04/06/2007
Jacques Dupin l'intempestif par Emmanuel Laugier
C'était en et paraissaient coup sur coup chez POL Écart (2000) le nouveau livre du poète Jacques Dupin, et, en un seul volume, la réédition des Mères et De singes et de mouches (2001): l'expérience à laquelle convit Dupin, toute en syncope et en puissance, fait de son auteur l'un des plus importants poètes de la seconde moitié du XXème siècle. (On lira dans la rubrique Entretiens celui qu'il m'a accordé à l'occasion de la parution de Coudrier, toujours chez POL en 2006)
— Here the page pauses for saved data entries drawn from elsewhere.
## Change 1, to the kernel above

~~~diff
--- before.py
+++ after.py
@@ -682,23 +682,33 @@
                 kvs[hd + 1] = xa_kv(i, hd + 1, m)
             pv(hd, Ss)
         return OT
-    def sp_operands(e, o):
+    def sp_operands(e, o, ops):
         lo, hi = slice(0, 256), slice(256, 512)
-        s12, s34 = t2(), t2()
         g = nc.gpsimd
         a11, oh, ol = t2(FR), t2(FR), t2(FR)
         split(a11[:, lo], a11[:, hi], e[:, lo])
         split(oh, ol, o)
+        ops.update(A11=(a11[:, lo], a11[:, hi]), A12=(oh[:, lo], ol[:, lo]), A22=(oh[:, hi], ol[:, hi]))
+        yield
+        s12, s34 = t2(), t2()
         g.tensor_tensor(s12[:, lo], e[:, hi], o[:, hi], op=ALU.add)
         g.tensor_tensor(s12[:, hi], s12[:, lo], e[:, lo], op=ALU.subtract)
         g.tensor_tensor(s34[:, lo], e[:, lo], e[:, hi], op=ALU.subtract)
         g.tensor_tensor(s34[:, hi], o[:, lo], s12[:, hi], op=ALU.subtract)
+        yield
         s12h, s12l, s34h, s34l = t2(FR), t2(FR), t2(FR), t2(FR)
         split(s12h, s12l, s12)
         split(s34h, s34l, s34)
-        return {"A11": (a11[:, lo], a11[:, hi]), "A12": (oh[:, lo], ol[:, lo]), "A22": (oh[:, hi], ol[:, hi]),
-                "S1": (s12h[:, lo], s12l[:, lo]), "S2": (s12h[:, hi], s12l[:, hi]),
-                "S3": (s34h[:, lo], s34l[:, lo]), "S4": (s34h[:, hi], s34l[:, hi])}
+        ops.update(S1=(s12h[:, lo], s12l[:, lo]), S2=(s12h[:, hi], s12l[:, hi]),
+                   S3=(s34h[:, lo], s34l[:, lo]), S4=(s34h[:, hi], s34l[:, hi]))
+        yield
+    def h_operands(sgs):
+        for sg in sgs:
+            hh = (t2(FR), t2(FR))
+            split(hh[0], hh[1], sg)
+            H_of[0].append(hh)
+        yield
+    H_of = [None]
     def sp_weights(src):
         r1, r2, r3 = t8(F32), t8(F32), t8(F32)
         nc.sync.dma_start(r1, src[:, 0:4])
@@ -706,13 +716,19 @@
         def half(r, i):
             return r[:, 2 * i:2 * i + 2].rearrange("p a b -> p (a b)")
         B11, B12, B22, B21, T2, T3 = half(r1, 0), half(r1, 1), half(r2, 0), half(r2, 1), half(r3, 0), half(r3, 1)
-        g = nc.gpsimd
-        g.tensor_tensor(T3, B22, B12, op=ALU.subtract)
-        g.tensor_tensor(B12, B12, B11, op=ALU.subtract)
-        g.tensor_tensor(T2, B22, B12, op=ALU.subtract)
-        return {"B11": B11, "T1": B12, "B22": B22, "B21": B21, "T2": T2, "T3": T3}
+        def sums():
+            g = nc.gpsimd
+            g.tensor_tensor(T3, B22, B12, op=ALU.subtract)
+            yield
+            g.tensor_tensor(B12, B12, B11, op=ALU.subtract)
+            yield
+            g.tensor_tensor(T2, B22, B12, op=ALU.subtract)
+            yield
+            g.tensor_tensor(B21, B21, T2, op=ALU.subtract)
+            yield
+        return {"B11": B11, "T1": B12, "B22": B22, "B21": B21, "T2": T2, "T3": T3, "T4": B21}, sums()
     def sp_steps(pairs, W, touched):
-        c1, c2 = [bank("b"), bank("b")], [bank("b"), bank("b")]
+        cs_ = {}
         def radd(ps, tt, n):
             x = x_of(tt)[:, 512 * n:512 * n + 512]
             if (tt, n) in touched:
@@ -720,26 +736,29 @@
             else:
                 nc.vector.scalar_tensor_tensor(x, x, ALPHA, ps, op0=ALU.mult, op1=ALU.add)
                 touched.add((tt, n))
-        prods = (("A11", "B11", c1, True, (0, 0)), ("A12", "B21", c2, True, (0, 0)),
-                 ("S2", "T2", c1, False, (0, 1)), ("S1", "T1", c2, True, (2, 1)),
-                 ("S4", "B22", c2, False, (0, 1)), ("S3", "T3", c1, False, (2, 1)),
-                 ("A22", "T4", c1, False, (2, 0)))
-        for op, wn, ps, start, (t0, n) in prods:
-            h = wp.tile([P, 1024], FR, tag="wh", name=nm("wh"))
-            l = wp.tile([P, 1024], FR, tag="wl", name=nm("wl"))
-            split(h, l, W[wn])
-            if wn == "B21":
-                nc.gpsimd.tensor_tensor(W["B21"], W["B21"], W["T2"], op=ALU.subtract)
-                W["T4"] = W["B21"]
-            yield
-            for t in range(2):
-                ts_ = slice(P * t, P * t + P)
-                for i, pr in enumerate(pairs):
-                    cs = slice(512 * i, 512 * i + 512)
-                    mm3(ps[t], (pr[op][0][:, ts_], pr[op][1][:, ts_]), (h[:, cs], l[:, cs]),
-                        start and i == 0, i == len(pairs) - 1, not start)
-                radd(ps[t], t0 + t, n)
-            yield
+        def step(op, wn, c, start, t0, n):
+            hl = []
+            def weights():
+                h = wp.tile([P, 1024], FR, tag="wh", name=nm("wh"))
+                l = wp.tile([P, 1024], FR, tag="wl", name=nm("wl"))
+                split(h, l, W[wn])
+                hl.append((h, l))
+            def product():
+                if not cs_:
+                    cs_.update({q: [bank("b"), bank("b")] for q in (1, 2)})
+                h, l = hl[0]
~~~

J'ai plaisir à reprendre ainsi l'article que mon ami Emmanuel Laugier avaiit publié à cette occasion dans le N° 35 du Matricule des Anges en juillet/août 2001, l'excellent "mensuel de la littérature contemporaine" de Thierry Guichard à laquelle il collabore depuis l'origine ou à peu près.
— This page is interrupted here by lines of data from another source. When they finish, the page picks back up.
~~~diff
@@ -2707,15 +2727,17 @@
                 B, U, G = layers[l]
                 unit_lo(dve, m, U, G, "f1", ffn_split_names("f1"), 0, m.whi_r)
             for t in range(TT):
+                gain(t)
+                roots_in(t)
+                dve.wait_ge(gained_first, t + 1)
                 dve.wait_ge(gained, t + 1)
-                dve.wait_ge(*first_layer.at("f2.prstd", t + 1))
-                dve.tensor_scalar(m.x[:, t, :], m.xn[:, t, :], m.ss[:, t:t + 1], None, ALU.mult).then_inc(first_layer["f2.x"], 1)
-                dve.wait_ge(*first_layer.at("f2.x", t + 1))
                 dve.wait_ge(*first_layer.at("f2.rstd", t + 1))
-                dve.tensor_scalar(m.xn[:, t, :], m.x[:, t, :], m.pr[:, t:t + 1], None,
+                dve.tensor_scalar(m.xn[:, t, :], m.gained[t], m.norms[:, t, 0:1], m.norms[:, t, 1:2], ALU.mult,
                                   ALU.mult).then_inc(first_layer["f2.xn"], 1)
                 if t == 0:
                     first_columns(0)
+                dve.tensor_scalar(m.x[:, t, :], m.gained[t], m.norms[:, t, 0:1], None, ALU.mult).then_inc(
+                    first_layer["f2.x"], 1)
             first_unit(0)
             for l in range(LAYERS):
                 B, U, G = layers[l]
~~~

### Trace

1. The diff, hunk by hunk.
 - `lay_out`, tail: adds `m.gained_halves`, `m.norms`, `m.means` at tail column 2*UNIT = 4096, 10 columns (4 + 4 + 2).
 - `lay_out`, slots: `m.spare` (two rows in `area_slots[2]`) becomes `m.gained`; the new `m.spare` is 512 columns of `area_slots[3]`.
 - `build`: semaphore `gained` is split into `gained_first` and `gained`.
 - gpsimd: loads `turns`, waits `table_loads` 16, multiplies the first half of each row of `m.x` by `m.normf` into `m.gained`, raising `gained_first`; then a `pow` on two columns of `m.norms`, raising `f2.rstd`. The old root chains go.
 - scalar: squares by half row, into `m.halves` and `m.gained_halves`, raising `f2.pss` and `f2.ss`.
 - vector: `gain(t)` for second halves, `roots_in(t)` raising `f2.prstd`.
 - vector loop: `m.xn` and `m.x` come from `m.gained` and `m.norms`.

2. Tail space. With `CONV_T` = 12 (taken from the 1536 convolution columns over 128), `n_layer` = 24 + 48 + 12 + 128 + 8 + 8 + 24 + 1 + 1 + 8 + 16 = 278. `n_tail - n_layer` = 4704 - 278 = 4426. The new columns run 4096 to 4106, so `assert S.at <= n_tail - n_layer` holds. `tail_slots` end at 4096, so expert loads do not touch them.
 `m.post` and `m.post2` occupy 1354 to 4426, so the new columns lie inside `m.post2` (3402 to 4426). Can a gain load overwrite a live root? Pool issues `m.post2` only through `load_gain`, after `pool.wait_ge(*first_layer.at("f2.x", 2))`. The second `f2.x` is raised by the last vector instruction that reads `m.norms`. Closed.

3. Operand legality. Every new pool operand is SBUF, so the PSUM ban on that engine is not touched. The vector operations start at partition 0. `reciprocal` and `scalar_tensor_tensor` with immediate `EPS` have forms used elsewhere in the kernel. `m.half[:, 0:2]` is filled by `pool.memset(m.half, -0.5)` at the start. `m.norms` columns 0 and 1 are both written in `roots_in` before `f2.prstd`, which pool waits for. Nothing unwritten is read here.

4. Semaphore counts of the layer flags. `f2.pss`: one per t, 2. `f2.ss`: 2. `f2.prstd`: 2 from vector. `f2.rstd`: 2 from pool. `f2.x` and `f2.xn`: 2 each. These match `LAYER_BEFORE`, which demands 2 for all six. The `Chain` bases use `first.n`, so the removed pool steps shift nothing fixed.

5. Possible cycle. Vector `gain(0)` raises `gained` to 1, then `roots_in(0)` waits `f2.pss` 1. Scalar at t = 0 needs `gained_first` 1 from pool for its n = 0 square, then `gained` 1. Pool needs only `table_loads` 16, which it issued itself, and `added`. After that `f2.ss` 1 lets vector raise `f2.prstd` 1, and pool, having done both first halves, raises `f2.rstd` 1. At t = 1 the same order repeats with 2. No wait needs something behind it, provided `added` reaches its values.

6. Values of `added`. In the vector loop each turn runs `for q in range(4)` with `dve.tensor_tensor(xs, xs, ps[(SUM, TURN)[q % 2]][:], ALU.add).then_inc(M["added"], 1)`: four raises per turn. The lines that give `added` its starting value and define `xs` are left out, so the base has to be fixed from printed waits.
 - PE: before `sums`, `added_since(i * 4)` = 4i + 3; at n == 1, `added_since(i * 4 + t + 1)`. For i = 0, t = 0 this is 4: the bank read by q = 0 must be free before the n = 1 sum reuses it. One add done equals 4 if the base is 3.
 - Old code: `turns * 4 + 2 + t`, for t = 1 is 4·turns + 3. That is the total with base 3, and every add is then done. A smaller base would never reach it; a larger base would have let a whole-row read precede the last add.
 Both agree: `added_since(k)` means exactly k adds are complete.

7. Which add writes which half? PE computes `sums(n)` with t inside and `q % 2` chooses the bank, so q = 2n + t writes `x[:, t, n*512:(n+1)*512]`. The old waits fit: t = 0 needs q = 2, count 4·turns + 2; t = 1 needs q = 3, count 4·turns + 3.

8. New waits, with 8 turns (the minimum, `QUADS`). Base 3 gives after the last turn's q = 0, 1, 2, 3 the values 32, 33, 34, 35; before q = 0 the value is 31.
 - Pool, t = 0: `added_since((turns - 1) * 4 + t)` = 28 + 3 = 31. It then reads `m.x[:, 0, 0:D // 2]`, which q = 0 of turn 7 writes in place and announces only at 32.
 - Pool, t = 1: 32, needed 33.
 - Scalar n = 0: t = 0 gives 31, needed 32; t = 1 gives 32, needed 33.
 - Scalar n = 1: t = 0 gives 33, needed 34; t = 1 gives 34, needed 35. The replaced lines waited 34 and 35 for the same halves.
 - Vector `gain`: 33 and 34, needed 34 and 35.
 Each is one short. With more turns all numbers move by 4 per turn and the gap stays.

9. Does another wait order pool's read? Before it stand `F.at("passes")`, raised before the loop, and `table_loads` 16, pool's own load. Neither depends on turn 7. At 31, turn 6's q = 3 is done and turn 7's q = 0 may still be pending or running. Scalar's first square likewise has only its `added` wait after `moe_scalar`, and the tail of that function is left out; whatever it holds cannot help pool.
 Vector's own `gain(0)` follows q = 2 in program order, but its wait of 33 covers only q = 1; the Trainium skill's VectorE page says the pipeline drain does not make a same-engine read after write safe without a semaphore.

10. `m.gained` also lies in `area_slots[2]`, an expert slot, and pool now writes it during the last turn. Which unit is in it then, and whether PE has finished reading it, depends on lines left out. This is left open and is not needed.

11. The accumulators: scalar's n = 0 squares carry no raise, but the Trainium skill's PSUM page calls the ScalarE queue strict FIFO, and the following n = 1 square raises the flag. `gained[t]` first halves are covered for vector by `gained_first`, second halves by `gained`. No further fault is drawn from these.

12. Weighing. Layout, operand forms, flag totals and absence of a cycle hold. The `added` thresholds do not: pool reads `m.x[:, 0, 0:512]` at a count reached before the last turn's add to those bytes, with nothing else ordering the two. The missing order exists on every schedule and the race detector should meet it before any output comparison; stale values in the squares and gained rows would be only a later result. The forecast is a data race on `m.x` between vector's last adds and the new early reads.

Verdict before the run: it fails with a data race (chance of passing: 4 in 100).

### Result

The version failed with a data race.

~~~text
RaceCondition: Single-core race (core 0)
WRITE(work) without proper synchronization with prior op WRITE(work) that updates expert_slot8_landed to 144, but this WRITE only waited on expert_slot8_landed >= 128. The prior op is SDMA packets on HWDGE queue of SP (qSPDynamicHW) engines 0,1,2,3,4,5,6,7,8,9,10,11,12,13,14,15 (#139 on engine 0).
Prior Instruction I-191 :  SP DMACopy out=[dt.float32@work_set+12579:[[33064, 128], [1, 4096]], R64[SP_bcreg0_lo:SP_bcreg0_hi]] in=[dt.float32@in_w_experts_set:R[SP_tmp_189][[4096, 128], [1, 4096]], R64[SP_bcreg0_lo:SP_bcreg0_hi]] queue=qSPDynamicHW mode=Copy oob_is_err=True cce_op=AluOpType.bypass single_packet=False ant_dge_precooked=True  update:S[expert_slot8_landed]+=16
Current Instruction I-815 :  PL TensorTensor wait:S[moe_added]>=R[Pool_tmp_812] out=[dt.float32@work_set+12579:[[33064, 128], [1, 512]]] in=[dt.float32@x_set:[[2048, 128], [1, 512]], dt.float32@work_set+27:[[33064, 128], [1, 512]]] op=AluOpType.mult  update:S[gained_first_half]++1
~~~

La voix de l'auteur est irréversiblement marquée par cette exigence : toujours suspendue à un lointain silence, grave et profonde lorsqu'elle se donne, elle surgit parfois quand on ne l'attend pas. Elle ne se «soucie, selon ce qu'en dit justement le poète Claude Esteban, dirait-on, de pas autre chose que de brusquer celui qui l'écoute, de l'interloquer au moment même où il semble s'approcher de lui et, qui sait, le séduire». Tête rasée de boxeur, arcade saillante et soulevée, massif, Jacques Dupin précise de suite que l'entretien n'est pas son fort, qu'il ne les lit ni ne les écoute jamais. A nous, donc, d'entendre sa voix rapportée…
Être déporté…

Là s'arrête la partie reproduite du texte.